Objectives

Advancing the state-of-the-art in large-scale semantic indexing and QA.

BioASQ organises respective challenge tasks to measure the ability of participating systems to semantically annotate (index) biomedical documents in a real-time fashion (as they become available on-line), as well as their ability to retrieve and synthesise relevant information from both textual and structured data, in order to provide real-time appropriate responses to natural language questions. The participating systems are pushed to their limits in terms of scalability, efficiency, accuracy, coverage, and conciseness of responses, as the underlying information sources contains large volumes of data of different types and the systems’ answers are compared against gold standard (reference) answers prepared by biomedical experts. To obtain good results, participants need to combine and improve state-of-the-art methods from information retrieval, machine learning, natural language processing, and text mining. This can help improve the state-of-the-art in these areas, and semantic indexing and QA in particular.

Establishment of BioASQ as a reference point in biomedical QA.
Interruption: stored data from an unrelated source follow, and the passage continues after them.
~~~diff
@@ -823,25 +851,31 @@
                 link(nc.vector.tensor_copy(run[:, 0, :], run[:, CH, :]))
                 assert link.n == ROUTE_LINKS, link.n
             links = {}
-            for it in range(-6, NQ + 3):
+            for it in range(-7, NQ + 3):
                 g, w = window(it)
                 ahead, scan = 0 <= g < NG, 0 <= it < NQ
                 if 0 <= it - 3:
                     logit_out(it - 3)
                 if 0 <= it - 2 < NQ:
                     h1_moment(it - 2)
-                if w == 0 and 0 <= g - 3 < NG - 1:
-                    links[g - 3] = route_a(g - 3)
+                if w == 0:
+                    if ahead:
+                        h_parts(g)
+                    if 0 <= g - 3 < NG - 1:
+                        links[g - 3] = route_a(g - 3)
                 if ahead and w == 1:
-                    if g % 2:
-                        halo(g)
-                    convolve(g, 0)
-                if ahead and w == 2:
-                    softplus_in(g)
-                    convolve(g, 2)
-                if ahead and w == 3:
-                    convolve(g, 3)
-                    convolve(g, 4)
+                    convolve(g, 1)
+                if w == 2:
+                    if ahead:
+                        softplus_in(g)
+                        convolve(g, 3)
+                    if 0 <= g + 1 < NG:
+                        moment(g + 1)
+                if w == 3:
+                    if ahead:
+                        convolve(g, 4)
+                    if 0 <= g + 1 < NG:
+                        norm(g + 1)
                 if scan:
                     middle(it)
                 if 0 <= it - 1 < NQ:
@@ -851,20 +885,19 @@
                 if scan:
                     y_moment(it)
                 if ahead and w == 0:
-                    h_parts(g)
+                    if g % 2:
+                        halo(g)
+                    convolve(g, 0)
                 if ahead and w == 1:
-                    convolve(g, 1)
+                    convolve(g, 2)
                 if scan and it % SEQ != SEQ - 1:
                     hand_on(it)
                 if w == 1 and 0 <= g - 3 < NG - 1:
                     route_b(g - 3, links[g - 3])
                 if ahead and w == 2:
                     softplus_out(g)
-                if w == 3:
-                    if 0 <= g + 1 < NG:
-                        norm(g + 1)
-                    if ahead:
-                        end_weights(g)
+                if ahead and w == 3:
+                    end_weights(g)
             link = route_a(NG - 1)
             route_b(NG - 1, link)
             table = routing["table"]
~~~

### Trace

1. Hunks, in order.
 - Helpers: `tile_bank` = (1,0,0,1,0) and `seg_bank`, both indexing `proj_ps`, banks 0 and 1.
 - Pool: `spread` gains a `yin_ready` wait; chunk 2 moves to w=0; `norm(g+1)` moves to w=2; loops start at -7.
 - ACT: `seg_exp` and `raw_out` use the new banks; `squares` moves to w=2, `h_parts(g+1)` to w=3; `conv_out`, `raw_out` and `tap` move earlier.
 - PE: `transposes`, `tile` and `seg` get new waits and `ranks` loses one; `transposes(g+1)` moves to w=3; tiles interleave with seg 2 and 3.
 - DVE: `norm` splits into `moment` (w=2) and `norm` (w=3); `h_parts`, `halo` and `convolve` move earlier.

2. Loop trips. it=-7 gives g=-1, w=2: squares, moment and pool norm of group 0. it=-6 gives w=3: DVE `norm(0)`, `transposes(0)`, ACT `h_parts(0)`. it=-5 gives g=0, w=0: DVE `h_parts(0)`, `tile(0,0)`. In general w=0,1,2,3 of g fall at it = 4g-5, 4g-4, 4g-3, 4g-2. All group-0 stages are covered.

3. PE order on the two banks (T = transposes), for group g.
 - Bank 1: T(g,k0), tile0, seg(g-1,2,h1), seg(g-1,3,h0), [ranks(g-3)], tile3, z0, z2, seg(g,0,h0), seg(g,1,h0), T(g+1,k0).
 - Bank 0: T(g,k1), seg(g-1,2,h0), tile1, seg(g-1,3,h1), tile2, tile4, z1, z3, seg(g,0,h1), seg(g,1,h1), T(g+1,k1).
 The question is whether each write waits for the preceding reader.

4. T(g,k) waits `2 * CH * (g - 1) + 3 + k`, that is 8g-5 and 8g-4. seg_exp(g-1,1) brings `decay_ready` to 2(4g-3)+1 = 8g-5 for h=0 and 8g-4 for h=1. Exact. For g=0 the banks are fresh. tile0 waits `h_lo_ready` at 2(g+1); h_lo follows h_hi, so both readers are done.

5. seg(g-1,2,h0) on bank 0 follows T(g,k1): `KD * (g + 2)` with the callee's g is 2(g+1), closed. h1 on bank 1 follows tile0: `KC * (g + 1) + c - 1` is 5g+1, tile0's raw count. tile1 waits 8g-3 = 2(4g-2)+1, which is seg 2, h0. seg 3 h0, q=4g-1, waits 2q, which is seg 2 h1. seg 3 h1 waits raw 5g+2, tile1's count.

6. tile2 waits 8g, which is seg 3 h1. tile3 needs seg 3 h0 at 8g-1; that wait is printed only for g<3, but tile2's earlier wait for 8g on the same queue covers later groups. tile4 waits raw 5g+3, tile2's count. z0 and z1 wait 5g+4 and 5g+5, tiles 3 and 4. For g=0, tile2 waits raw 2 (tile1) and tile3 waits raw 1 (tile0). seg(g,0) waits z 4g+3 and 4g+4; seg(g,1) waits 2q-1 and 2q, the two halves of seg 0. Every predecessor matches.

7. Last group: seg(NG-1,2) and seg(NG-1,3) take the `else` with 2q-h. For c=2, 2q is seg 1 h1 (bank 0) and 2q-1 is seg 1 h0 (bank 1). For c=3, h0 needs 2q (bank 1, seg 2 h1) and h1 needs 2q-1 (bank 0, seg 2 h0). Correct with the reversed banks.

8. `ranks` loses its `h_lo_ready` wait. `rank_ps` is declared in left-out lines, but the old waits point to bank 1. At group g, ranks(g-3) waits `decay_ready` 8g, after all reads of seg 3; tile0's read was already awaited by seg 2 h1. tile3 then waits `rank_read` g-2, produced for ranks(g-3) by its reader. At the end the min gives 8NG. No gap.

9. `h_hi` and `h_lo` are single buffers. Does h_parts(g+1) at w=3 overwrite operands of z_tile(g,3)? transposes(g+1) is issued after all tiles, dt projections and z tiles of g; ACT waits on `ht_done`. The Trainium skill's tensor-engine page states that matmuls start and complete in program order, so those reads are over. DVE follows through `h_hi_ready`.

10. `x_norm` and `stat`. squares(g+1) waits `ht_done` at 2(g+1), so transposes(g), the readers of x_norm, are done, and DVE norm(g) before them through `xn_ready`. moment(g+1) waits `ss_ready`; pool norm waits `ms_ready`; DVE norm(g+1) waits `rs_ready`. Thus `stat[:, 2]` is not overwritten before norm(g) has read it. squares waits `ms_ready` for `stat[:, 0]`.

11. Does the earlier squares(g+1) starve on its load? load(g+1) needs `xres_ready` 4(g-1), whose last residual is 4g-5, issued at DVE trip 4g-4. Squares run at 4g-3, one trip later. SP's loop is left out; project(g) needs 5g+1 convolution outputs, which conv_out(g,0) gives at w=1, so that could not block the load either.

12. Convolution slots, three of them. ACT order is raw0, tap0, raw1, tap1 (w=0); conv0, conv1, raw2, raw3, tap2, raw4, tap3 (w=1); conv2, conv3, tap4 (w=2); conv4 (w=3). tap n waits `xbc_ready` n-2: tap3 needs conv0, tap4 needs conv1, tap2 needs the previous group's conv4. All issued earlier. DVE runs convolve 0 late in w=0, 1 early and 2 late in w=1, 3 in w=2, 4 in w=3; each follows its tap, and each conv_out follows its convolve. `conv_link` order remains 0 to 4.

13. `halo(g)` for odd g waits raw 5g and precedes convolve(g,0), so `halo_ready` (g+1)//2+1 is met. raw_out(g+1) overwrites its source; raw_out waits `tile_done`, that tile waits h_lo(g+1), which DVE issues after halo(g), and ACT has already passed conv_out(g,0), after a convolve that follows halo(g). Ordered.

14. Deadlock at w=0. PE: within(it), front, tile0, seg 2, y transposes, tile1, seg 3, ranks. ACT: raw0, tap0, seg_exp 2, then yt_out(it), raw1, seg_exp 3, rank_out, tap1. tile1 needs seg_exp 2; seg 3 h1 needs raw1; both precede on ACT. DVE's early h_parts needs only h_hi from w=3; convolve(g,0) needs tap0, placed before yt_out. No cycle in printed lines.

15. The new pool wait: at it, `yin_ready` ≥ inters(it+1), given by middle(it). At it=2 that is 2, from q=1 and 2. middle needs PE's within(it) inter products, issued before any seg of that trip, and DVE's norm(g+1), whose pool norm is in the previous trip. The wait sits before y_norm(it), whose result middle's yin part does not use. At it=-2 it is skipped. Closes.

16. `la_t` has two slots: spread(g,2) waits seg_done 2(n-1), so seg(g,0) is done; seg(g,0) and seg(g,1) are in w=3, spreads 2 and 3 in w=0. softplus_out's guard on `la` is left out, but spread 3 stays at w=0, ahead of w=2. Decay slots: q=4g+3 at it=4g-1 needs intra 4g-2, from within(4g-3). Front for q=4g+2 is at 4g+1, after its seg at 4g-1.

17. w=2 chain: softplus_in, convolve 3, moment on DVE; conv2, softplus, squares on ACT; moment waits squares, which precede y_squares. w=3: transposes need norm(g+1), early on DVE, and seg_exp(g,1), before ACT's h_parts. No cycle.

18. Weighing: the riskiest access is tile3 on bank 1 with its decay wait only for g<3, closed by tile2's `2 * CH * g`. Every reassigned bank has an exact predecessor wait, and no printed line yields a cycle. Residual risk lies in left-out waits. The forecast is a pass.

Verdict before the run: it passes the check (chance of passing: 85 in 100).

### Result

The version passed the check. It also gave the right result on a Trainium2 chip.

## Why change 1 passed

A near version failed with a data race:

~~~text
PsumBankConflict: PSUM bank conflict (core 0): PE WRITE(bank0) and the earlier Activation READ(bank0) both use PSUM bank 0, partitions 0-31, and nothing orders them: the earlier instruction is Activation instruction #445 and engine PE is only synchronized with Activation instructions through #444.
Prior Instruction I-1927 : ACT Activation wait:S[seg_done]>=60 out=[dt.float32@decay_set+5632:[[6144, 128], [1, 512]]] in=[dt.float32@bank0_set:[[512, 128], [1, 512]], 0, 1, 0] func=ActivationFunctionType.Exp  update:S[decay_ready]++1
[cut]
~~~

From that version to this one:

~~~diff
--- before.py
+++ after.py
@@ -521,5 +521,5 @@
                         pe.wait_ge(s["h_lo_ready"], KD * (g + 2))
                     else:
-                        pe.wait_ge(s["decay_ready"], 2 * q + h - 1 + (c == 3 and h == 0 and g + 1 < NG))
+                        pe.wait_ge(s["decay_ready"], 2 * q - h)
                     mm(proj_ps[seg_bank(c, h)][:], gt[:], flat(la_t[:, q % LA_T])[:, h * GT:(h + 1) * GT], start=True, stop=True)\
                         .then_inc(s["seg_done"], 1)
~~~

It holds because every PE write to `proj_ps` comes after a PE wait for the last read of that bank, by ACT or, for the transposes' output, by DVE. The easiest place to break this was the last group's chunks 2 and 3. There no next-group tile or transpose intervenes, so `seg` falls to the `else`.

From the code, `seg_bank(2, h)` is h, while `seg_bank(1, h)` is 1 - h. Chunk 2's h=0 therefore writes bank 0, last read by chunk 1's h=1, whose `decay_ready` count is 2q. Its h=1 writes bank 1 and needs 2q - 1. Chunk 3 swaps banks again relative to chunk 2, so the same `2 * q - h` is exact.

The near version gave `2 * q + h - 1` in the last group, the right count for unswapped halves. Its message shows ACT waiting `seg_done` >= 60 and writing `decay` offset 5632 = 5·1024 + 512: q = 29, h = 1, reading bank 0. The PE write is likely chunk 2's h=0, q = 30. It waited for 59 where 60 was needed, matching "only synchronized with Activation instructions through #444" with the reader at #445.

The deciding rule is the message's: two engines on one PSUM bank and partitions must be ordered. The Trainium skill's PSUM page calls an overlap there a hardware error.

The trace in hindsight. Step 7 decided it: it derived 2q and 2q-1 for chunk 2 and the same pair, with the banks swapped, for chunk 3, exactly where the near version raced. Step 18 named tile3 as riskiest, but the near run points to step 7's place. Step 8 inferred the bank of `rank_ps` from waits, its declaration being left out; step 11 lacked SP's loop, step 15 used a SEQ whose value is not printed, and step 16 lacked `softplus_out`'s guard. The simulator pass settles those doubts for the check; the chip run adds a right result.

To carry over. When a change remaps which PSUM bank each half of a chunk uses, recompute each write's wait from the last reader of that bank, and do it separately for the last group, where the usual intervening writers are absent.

Although QA has a long history in artificial intelligence and computational linguistics, biomedical QA in particular is a relatively new field with distinct characteristics, most notably the heterogeneity and exponential growth of the underlying information sources, but also the very extensive use of domain-specific terminology. To the best of our knowledge, BioASQ is the first international challenge for generic biomedical QA and aims to establish it as a reference point in its field. Among other activities, BioASQ will establish a social network of biomedical experts, along with regulations and mechanisms to accredit user contributions. This network of experts will continue to exist after the end of the project, providing a platform for maintaining and extending the BioASQ benchmarks, based on contributions and evaluation by peers.

Building foundations for further competitions.

Beyond the social network of experts, BioASQ’s heritage will include a reusable biomedical semantic indexing and QA competition infrastructure. A large computational infrastructure (cluster of around 5000 cores) has already been made available to BioASQ. Building upon experience from the Large Scale Hierarchical Text Classification (LSHTC) challenges, the infrastructure to support BIOASQ’s challenge tasks has been developed (e.g., benchmark repositories, evaluation Web services, services allowing biomedical experts to add questions and gold reference answers). Additionally, more general functionality will be included (e.g., defining a new task, its benchmarks and evaluation processes). The BioASQ infrastructure will be useful not only during the project, but also in follow-up biomedical QA challenges, possibly based on new benchmarks produced by the BioASQ expert network and/or with additional challenge tasks.